In all three loops, the member function .rotdg from type vector2D rotates the vector v.
In the first loop, the member function .add from type point2D calculates the position of a point on a circle, by adding the vector vr to the circle's center point.
In the second loop, the arithmetic operator + is used instead of the member function .add to add a vector to a point.
In the last loop, the intermediate variable vr is eliminated by substitution.
Arithmetic operator + can be used instead of the memeber function .add to add points and vectors. However, not all combinations of types are allowed.
Arithmetic operator + can add two vectors, resulting in a new vector. It can not add two points.
Also, operator + can move a point by a vector. In this case, the point must be a left operand of operator + , and the vector must be a right operand. The opposite order is not allowed.
Operator - can be used in the same way as operator +.
Uncomment the commented lines to see the error descriptions.
This program draws three half-lines, employing slightly different computations in each one.
In all the loops, line points are drawn by the function discp. The vector mv represents the difference between two line points.
In the first loop, the member function .mul from type vector2D calculates the position of a point on a line, by multiplying the vector mv.
In the second loop, the arithmetic operator * is used instead of the member function .mul to multiply the vector mv.
The third line is decorative. It is drawn with a blue-red color gradient.
Arithmetic operator * can be used instead of the memeber function .mul to multiply vectors. However, not all combinations of types are allowed.
Operator * can multipliy a vector by a number, or a number by a vector. The result is a new vector. Points can not be multiplied.
Operator / can divide a vector by a number, where the vector is a left operand and the number is a right operand. The opposite is not allowed. Points can not be divided.
Uncomment the erroneous lines to see error descriptions.
This program combines a linear and a circular motion into a single one.
This program combines two circular motions into a single motion. The first circular motion has an amplitude of 200, and the second one has an amplitude of 50.
This program combines two circular motions into a single motion. In this case, both circular motions have the same amplitude equal to 150.
* * *
-- Orientations of Coordinate Systems --
The coordinate system commonly used in 2D computer graphics has the y-coordinate increasing downwards. This would be quite unusual in common mathematics, where the y-coordinate commonly increases upwards.
One of the consequences of this discrepancy reflects in the direction of rotation. In 2D computer graphics, the positive rotation (i.e. a rotation by a positive angle) is in the clockwise direction, while in common mathematics the positive rotation is anti-clockwise.
The choice of this coordinate system for 2D computer graphics is due to the scanning direction of electron guns in old televisions. A television's electron gun scans the screen from left to right and from top to bottom.
In any number of dimensions, two orientations of coordinate systems are possible. A long time ago, those two orientations were given some arbitrary names by mathematicians. The orientation of common 2D coordinate system in mathematics is called the right orientation, while the orientation of the coordinate system in 2D computer graphics is called the left orientation.

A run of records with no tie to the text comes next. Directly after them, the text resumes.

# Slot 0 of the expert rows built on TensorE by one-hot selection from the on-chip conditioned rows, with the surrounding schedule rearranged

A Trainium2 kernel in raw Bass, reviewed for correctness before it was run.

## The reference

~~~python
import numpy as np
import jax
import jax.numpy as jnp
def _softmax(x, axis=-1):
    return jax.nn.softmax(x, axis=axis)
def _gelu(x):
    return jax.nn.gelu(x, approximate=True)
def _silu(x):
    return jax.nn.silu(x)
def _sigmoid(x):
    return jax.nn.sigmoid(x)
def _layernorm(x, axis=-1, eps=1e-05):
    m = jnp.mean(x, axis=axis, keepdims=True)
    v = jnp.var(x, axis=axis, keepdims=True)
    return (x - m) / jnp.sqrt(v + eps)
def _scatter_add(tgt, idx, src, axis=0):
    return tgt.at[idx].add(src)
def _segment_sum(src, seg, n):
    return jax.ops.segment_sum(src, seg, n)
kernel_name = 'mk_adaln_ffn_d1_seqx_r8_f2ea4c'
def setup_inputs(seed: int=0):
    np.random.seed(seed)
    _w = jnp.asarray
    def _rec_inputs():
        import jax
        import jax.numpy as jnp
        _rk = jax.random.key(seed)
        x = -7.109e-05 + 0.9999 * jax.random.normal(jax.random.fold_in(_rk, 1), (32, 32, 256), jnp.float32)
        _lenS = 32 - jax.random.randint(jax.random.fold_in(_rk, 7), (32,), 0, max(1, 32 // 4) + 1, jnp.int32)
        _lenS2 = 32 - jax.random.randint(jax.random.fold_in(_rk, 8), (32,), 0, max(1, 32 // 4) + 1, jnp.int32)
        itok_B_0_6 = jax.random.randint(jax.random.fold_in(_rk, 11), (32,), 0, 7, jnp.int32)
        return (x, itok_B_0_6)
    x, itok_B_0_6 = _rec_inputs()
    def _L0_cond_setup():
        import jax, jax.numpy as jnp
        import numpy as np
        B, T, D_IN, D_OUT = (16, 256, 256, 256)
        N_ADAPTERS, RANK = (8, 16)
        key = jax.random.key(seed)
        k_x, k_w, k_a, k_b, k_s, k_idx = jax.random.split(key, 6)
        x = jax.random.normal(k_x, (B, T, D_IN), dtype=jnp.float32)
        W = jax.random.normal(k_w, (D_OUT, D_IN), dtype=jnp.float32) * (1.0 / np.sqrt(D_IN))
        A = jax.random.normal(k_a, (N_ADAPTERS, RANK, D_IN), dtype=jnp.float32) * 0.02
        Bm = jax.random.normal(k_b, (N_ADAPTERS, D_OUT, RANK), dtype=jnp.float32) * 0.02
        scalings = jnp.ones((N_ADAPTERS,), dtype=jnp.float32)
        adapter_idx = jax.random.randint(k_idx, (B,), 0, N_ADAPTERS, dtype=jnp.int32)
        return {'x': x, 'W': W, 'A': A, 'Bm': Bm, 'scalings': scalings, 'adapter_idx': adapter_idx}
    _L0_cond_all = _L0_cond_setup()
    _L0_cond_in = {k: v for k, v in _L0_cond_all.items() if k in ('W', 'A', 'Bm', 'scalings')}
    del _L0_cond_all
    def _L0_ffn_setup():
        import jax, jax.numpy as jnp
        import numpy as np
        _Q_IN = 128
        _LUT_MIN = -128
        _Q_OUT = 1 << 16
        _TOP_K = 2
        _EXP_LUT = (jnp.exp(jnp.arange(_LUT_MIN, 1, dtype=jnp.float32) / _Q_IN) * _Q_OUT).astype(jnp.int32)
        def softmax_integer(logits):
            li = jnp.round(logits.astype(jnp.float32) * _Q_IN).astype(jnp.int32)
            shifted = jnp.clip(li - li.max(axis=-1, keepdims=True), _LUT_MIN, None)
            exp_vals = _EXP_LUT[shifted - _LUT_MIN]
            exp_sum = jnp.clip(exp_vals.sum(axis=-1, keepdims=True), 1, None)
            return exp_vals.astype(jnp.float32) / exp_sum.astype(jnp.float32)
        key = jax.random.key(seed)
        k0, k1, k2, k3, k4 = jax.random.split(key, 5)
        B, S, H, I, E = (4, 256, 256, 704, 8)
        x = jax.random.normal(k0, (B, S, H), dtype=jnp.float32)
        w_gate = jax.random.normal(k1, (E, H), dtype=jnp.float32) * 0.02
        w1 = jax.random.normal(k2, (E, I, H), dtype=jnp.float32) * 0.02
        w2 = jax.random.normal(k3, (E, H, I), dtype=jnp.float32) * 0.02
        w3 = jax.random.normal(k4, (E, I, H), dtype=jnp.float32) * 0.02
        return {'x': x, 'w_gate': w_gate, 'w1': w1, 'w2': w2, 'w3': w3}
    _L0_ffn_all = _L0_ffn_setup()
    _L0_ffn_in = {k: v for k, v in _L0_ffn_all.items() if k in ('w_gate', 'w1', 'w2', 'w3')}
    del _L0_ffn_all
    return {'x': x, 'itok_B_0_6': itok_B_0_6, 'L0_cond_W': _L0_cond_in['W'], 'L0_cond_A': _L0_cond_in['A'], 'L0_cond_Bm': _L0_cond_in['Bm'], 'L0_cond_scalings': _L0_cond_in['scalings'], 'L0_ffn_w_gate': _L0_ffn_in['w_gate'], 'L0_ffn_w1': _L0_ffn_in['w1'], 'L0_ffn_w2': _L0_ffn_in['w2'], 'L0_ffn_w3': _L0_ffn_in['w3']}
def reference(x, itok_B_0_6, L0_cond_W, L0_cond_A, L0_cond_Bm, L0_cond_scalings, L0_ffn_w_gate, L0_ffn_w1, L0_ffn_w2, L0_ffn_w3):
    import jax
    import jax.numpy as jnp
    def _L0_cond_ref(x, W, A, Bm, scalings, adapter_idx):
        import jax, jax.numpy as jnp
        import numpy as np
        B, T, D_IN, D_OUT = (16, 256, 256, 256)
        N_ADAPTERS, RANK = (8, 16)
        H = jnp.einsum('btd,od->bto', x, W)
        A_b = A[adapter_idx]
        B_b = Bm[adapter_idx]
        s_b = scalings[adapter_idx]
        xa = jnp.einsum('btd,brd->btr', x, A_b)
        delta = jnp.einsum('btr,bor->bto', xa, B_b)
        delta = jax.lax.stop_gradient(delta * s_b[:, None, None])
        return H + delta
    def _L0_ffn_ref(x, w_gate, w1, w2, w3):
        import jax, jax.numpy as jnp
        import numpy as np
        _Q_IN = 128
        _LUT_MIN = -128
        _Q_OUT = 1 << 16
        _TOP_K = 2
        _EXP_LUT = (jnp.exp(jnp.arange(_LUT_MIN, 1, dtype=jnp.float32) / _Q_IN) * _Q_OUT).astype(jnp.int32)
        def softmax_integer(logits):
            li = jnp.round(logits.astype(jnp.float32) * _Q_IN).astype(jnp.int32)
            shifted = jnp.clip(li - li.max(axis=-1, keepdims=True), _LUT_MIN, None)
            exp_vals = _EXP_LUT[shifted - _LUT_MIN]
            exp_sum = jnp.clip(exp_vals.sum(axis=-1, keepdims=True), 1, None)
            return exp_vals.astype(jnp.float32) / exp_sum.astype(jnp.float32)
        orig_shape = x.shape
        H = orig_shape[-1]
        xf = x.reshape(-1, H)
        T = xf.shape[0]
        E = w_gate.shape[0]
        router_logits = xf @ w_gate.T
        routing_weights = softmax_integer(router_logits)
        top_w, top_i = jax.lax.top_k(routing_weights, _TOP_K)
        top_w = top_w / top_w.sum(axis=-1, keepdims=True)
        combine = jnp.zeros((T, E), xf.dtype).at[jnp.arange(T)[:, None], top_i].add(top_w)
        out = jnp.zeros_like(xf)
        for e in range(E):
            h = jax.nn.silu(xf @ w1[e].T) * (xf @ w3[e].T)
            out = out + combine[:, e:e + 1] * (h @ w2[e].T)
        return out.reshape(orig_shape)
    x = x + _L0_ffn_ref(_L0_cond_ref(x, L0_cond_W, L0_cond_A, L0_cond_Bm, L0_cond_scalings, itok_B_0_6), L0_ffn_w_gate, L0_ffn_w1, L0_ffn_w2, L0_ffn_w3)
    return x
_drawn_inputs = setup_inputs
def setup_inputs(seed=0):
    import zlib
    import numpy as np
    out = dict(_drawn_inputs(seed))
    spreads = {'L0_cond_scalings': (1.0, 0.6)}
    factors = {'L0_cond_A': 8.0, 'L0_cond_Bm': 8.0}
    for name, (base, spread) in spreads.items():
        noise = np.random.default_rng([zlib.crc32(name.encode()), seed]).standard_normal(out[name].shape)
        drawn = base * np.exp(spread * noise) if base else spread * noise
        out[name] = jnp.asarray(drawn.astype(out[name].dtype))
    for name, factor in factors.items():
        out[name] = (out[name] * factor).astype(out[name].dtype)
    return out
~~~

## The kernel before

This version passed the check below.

This program draws lines that connect two concentric circular motions.
Here is the random jumping rotating zombie program.
To slow down the jumping-around speed, change the value of variable speedMul to 0.5, or even to 0.3.
This size of this program prevents easy analysis. Besides that, the program employs linear interpolation, which involves a bit of mathematics. But, if you feel like it, with some peristence you can analyze and understand the program.
The resulting position is linearly interpolated between positions posStart and posEnd. This can be easily observed while the program is running, especially when it is slowed down.
The formula for linear interpolation between any two numbers, for example between angles a1 and a2 is:
- angle = a1 + t*(a2-a1)
In this formula, t is some number between 0 and 1. When t is close to 0, the resulting angle is close to angle a1. When t is close to 1, the resulting angle is close to angle a2.